Last Updated: July 16, 2020By

The government of South Korea is working its best to utilize blockchain technology in different industries. The country’s central bank is reviewing the application of a central bank digital currency, and several government ministries need to adopt decentralized identification features within their recent systems. Hospitals, pharmaceutical companies, and research centers are also seeing at blockchain solutions.

Everyone understands that blockchain can help the medical industry while implementing a new blockchain service structure to conventional industries is not so quick and simple. Lots of testing must be done before it can be applied in people’s daily lives. The South Korean government is promoting blockchain technology and administering several proof-of-concept projects to discover a proper way to combine blockchain to the current system.

As governments globally grapple with the healthcare implications of the coronavirus pandemic, their focuses have shifted continuously away from various chronic diseases and conditions to the more pressing concern of causing the pandemic under control.
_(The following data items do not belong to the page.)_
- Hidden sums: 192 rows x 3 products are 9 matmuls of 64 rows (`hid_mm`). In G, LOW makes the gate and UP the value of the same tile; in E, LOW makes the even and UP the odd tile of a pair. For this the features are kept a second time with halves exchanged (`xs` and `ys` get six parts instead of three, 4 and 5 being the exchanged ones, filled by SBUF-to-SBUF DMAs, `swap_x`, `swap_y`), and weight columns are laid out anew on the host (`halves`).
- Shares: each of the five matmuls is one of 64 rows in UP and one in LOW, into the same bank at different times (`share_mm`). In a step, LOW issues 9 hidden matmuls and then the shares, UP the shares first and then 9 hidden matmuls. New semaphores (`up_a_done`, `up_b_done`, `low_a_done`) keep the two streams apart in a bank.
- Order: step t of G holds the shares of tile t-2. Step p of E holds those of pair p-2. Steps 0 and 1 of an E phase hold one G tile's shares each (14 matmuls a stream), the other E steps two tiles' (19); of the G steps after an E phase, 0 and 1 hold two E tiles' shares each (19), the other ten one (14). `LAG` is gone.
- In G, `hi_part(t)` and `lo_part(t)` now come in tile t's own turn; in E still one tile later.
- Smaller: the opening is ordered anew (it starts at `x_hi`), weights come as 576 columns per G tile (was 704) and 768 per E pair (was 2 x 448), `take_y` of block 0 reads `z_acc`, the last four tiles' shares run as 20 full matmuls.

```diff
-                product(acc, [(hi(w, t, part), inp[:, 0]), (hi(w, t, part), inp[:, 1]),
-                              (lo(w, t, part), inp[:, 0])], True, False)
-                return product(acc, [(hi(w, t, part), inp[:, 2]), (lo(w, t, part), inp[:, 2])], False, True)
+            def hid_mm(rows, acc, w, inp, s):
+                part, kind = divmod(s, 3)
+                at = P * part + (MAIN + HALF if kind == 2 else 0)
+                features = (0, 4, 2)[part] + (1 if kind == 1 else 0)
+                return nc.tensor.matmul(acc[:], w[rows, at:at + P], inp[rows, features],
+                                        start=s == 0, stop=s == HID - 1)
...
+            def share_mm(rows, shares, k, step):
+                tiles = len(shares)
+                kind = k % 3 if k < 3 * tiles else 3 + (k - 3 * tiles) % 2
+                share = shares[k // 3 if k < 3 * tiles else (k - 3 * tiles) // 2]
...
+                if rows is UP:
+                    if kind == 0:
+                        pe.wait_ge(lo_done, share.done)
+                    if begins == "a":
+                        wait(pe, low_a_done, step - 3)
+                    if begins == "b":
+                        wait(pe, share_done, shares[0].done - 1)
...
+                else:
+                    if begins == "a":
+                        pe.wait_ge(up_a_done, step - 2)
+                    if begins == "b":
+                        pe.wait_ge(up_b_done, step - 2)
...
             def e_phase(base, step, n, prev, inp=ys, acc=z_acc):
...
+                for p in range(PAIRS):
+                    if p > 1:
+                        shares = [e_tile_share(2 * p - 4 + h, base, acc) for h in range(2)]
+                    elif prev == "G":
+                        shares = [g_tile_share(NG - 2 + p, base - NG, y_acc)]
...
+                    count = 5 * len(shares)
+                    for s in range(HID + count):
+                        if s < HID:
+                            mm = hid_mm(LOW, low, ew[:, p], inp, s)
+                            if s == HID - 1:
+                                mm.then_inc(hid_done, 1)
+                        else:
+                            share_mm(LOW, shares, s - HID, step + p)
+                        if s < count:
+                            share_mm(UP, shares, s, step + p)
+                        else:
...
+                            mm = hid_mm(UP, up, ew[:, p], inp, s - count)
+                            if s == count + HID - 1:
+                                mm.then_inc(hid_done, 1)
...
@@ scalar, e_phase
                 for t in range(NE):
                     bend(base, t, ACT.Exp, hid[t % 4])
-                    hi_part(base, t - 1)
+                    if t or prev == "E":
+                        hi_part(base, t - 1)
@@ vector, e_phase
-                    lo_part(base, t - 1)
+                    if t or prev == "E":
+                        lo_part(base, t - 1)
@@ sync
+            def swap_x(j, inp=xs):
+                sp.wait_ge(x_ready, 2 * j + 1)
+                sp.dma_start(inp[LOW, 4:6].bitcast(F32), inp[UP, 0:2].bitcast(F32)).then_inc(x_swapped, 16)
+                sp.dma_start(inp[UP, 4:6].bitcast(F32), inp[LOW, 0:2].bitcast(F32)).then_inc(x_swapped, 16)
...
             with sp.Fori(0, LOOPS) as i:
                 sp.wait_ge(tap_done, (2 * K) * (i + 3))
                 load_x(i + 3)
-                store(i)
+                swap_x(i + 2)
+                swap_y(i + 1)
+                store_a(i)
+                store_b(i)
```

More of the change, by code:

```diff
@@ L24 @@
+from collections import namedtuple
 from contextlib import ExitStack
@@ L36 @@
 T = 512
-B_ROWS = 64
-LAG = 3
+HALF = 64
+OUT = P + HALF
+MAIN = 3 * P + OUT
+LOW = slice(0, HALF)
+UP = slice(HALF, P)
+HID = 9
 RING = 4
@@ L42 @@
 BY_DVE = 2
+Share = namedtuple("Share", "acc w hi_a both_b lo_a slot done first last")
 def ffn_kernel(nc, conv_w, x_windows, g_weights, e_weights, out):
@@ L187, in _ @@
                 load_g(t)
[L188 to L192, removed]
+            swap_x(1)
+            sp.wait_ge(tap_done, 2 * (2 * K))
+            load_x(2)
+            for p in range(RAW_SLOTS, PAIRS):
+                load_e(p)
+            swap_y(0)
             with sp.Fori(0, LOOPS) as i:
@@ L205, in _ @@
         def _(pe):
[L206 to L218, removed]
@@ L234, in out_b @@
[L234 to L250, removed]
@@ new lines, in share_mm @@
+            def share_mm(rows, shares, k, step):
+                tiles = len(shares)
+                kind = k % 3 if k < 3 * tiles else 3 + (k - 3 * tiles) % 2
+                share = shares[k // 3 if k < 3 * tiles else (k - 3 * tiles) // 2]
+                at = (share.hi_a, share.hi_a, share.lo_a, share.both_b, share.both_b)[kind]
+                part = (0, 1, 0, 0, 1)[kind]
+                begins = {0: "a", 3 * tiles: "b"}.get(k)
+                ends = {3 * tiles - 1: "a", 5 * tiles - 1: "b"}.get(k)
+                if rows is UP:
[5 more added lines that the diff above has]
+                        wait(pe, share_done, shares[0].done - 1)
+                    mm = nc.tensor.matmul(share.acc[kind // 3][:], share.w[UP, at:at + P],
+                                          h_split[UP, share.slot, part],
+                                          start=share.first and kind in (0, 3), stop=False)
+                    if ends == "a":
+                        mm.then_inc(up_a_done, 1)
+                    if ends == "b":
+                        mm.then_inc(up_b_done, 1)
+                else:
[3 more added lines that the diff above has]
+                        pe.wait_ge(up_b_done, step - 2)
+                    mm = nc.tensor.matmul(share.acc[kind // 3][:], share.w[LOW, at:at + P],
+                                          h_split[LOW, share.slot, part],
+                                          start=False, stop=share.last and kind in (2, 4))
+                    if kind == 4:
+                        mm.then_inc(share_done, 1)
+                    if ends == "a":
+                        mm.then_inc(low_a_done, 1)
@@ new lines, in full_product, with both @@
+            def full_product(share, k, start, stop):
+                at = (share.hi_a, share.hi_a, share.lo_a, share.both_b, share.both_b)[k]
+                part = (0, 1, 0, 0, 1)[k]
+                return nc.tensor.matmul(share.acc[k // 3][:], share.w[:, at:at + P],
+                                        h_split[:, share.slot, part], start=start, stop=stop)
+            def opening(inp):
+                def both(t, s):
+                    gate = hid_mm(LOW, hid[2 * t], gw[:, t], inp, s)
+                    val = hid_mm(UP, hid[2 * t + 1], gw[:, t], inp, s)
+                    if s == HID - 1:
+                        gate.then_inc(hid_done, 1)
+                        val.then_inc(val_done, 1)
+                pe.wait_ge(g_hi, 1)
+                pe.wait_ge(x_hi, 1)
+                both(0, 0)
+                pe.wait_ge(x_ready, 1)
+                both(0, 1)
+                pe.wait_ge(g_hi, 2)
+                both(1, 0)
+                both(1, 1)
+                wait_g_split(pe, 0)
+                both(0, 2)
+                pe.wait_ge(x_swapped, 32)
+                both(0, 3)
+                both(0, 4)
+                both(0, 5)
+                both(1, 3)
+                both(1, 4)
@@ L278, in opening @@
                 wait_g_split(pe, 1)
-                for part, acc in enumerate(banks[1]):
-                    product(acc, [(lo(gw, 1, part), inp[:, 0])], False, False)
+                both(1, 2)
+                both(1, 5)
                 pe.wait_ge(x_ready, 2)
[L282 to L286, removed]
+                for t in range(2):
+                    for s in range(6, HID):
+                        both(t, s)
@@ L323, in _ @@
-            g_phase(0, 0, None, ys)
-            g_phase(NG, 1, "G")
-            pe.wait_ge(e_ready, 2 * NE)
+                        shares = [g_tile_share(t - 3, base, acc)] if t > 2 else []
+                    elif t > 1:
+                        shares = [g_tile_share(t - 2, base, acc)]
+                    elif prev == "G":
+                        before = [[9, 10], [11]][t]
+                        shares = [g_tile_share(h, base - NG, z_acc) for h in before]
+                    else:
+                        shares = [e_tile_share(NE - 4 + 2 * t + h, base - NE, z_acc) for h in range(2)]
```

However, behind all the noise, government health organizations are making significant steps toward using technology to examine and respond to the difficulties that chronic conditions like diabetes and cardiovascular disease place on populations and healthcare systems.
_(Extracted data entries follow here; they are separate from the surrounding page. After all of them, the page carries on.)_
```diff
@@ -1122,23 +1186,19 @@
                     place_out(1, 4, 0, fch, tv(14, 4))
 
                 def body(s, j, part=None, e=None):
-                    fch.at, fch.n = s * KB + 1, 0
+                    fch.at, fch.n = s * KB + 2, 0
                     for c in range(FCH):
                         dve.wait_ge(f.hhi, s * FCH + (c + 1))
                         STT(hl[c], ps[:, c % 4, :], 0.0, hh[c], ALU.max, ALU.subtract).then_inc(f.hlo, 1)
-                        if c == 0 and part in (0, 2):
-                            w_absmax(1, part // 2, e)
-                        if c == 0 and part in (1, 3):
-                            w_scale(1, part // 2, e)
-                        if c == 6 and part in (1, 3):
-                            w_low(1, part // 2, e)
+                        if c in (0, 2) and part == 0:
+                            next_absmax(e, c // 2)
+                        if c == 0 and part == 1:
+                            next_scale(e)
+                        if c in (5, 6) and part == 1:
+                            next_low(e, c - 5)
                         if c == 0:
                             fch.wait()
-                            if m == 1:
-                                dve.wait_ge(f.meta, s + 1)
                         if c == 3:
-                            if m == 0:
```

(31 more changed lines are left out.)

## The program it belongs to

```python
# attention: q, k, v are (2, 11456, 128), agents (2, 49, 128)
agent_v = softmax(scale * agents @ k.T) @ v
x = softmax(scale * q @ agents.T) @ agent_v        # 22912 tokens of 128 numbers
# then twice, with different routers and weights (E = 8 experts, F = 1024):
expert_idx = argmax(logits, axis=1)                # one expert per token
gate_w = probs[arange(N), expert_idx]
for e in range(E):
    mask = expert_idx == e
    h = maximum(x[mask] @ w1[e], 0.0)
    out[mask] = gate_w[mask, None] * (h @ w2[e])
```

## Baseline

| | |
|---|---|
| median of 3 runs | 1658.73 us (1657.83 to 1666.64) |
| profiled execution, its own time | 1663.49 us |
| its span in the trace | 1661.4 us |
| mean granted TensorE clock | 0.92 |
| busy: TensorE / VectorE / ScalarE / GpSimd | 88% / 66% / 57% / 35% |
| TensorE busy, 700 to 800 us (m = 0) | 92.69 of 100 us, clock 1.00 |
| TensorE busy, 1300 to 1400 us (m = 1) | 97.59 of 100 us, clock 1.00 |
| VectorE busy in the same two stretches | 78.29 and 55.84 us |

In South Korea, a country that is very open to blockchain technology and its potential, this new technology is now being utilized to create a blockchain-based data registry platform that has been set up to help more than 11 million people residing in the country who suffer from chronic conditions like diabetes and cardiovascular disease. Diabetes weakens its sufferers, leading to a decreased quality of life and a dependence on ongoing treatment and drugs to keep the disease at bay. The International Diabetes Foundation predicts that as of 2019, 463 million people worldwide have diabetes, while South Korea has over 5 million people who fight with the disease.

Numerous hospitals and laboratories depend on centralized solutions and databases to coordinate data collaboration. This method makes it almost difficult to track the use and manipulation of the typically vast volumes of data gathered and utilized by healthcare providers. The utilization of blockchain in ordering and storing such a large amount of data will eventually lead to efficiency improvements for healthcare staff, which implies they will be able to spend more time with the people who matter: the patients.
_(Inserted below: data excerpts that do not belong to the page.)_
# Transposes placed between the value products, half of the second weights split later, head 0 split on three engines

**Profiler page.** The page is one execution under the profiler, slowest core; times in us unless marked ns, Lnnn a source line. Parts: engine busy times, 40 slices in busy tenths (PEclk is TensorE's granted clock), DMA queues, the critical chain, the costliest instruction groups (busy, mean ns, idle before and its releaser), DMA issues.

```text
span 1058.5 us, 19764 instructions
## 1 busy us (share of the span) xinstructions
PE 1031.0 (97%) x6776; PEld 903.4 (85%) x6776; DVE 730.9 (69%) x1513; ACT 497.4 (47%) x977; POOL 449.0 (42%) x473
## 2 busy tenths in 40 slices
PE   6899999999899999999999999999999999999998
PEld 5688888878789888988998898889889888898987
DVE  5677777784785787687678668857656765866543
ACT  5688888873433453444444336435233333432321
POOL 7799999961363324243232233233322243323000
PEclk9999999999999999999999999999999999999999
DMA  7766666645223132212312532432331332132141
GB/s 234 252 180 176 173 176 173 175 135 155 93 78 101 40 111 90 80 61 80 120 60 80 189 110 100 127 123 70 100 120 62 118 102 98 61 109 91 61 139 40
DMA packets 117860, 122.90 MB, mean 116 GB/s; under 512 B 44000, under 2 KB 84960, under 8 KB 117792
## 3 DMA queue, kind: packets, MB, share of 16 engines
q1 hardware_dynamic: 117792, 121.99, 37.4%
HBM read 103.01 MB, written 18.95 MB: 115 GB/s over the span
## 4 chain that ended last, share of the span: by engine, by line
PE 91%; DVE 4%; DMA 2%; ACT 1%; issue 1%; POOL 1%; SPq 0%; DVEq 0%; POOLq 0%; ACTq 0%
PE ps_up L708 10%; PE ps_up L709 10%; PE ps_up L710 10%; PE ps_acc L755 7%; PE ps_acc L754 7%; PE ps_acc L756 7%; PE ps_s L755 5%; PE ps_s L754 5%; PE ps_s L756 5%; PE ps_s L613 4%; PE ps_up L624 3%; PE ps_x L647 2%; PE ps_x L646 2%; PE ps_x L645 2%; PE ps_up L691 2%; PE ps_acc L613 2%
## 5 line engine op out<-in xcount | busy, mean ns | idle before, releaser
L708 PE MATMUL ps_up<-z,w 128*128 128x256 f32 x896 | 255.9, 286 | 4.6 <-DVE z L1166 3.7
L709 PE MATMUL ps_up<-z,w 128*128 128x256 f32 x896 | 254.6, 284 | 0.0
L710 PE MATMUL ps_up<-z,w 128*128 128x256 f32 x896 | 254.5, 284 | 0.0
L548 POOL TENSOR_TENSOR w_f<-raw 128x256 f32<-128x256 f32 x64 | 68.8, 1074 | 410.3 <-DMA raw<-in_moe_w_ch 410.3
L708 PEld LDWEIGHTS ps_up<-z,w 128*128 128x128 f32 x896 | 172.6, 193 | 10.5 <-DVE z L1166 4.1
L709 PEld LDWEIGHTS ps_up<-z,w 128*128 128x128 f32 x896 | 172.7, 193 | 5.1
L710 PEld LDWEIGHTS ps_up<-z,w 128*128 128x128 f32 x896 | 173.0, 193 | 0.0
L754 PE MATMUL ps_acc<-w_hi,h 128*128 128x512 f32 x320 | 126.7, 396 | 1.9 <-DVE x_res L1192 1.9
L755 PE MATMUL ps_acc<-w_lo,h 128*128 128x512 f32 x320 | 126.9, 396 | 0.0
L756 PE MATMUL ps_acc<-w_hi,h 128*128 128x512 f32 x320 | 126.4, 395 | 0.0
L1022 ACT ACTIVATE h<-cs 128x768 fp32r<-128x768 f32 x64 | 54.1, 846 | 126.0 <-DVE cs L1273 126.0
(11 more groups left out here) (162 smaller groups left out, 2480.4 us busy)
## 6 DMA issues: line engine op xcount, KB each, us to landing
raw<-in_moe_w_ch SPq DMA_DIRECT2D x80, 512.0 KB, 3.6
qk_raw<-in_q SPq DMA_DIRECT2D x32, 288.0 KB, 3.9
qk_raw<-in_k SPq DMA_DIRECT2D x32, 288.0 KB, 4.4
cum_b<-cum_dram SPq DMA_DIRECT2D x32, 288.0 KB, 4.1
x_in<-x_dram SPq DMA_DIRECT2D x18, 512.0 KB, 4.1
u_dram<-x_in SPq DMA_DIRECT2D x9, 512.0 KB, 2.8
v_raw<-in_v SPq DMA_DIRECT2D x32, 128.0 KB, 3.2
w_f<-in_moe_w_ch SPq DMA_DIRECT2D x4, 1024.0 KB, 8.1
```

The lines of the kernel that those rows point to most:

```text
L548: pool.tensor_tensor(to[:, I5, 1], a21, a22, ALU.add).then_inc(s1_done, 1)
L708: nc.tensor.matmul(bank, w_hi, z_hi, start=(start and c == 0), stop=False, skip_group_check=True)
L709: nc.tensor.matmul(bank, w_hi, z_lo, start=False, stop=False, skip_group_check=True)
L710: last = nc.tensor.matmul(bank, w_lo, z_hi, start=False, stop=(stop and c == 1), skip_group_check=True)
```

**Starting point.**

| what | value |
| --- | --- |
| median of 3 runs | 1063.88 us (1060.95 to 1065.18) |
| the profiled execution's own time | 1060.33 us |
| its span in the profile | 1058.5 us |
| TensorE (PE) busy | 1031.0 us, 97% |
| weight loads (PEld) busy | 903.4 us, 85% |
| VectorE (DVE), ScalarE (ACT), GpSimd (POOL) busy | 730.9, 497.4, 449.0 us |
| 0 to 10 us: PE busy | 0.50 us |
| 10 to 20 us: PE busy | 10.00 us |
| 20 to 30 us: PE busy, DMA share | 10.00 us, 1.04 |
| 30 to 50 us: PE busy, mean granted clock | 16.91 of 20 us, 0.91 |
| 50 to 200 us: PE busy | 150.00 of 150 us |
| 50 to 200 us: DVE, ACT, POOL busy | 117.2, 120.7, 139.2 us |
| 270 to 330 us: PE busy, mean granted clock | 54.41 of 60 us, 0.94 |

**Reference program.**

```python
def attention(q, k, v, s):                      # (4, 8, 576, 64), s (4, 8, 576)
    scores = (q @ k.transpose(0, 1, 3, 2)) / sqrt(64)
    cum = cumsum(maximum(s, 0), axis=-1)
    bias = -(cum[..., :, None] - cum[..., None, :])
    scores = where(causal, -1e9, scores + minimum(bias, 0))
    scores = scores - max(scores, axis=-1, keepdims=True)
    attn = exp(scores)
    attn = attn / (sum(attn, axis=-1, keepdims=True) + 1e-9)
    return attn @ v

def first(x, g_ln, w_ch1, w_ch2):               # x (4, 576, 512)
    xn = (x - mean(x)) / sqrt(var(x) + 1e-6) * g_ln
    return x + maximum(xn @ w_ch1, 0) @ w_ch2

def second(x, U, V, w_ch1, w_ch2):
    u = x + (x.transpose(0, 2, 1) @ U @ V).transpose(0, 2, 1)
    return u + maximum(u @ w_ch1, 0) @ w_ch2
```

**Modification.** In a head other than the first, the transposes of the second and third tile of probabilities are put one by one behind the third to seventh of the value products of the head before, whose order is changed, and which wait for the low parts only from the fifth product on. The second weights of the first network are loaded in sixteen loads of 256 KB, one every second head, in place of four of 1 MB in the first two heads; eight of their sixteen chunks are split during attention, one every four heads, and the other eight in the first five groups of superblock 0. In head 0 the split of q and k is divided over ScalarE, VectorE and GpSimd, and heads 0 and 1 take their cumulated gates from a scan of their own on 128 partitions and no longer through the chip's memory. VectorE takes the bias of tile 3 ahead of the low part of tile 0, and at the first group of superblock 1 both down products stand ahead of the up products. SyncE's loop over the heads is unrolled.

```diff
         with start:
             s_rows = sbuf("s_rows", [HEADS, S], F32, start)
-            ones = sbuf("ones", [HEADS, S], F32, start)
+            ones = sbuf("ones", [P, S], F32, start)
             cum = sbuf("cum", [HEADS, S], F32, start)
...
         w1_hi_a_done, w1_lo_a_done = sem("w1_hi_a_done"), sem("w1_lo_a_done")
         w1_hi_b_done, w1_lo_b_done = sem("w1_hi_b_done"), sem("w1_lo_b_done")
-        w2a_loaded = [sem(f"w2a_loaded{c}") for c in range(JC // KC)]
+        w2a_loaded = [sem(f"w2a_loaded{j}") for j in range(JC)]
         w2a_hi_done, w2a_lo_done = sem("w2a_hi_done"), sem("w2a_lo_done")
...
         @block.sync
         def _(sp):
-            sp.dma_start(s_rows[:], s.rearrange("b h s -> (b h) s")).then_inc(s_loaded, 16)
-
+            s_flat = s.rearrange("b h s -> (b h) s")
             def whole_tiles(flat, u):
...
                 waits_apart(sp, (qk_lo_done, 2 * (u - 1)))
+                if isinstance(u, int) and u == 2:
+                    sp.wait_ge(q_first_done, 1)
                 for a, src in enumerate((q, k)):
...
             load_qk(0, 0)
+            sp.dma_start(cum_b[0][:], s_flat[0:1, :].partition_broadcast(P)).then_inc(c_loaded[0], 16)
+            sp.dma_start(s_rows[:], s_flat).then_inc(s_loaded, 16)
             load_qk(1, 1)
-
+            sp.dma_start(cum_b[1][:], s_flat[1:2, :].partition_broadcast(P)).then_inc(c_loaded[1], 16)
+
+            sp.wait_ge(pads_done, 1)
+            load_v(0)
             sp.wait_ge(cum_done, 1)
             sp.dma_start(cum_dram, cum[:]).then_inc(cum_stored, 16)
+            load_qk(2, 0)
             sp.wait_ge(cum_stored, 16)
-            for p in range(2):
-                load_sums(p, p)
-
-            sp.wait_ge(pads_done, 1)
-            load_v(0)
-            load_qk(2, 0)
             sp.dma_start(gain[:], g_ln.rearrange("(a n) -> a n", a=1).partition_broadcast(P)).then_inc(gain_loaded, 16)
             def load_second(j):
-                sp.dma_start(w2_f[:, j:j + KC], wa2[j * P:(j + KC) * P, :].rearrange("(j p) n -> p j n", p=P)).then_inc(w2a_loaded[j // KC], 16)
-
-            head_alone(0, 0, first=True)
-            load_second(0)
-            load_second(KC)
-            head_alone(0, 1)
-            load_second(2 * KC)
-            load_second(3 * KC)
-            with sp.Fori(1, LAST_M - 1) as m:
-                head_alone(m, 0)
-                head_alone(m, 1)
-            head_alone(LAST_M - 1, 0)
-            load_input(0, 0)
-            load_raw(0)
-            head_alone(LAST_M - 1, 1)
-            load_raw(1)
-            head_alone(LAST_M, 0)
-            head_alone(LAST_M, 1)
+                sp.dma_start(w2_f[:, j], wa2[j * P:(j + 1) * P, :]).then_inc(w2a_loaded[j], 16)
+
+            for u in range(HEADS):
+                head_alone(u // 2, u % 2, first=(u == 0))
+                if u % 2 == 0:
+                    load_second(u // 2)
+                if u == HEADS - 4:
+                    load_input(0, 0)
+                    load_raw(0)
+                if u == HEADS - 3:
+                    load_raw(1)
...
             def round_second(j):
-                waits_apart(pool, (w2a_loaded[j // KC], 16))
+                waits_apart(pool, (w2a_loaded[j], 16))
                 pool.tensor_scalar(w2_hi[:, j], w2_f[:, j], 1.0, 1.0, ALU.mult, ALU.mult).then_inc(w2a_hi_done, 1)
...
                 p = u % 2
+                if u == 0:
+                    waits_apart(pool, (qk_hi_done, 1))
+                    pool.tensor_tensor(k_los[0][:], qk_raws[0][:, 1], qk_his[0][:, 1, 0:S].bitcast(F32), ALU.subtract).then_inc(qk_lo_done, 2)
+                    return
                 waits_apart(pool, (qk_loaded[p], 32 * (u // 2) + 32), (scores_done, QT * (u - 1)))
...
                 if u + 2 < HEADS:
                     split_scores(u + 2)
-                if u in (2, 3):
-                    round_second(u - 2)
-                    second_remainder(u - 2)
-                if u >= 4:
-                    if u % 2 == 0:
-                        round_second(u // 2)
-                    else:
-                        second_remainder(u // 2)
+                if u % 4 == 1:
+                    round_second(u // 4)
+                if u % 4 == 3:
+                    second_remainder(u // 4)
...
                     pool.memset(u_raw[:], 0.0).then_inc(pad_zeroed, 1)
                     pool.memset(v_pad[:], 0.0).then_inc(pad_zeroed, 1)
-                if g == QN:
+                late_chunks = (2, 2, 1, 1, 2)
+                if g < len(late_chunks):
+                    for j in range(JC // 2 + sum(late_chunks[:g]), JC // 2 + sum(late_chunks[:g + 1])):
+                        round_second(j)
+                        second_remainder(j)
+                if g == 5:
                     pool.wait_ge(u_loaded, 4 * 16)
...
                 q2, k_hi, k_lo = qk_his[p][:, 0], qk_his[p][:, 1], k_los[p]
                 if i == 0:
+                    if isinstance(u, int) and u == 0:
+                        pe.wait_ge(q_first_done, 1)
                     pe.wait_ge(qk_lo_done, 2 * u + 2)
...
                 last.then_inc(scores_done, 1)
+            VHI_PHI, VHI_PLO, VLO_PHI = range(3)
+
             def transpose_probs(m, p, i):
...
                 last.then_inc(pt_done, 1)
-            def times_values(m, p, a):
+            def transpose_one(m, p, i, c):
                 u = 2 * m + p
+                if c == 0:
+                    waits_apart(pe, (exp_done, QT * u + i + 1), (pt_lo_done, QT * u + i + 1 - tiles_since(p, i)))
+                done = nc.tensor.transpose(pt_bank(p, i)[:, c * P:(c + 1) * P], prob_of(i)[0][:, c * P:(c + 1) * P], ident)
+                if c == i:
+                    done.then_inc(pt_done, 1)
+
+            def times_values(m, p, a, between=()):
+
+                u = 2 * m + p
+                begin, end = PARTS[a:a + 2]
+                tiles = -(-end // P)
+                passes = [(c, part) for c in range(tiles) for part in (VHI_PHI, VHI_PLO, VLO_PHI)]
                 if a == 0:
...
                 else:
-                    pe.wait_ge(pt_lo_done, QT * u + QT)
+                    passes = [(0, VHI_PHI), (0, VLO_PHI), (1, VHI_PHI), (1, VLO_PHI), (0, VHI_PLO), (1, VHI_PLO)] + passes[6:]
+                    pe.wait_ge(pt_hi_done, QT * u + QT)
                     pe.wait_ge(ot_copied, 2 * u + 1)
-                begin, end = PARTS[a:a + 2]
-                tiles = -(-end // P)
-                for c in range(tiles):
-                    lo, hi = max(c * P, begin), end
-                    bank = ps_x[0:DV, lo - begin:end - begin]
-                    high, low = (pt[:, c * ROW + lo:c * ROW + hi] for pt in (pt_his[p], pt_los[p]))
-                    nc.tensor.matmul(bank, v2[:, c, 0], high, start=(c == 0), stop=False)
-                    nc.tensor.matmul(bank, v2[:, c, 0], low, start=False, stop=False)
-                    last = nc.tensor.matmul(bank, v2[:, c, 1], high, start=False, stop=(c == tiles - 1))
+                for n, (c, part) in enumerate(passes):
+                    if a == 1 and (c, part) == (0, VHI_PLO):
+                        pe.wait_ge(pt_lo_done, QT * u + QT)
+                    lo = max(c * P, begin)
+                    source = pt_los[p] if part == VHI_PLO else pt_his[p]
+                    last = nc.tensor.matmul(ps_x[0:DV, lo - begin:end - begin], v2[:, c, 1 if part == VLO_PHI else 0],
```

South Korea passed new data-related regulations that will be active in December. Once the regulations are applied, more corporations are anticipated to look to the blockchain advantages for data management and storage. Recent data management systems do not enable corporations to manage data properly. They cannot track data access or use, so some feel data management and storage could be streamlined and enhanced utilizing blockchain.

With government support, blockchain adoption isn’t far away, but it relies on whether people are ready to acquire this new structure in certain industries. Nobody wants to be the first to take the risk, but the work of pioneering businesses suggests we are only one step away from a much broader adoption of blockchain technology.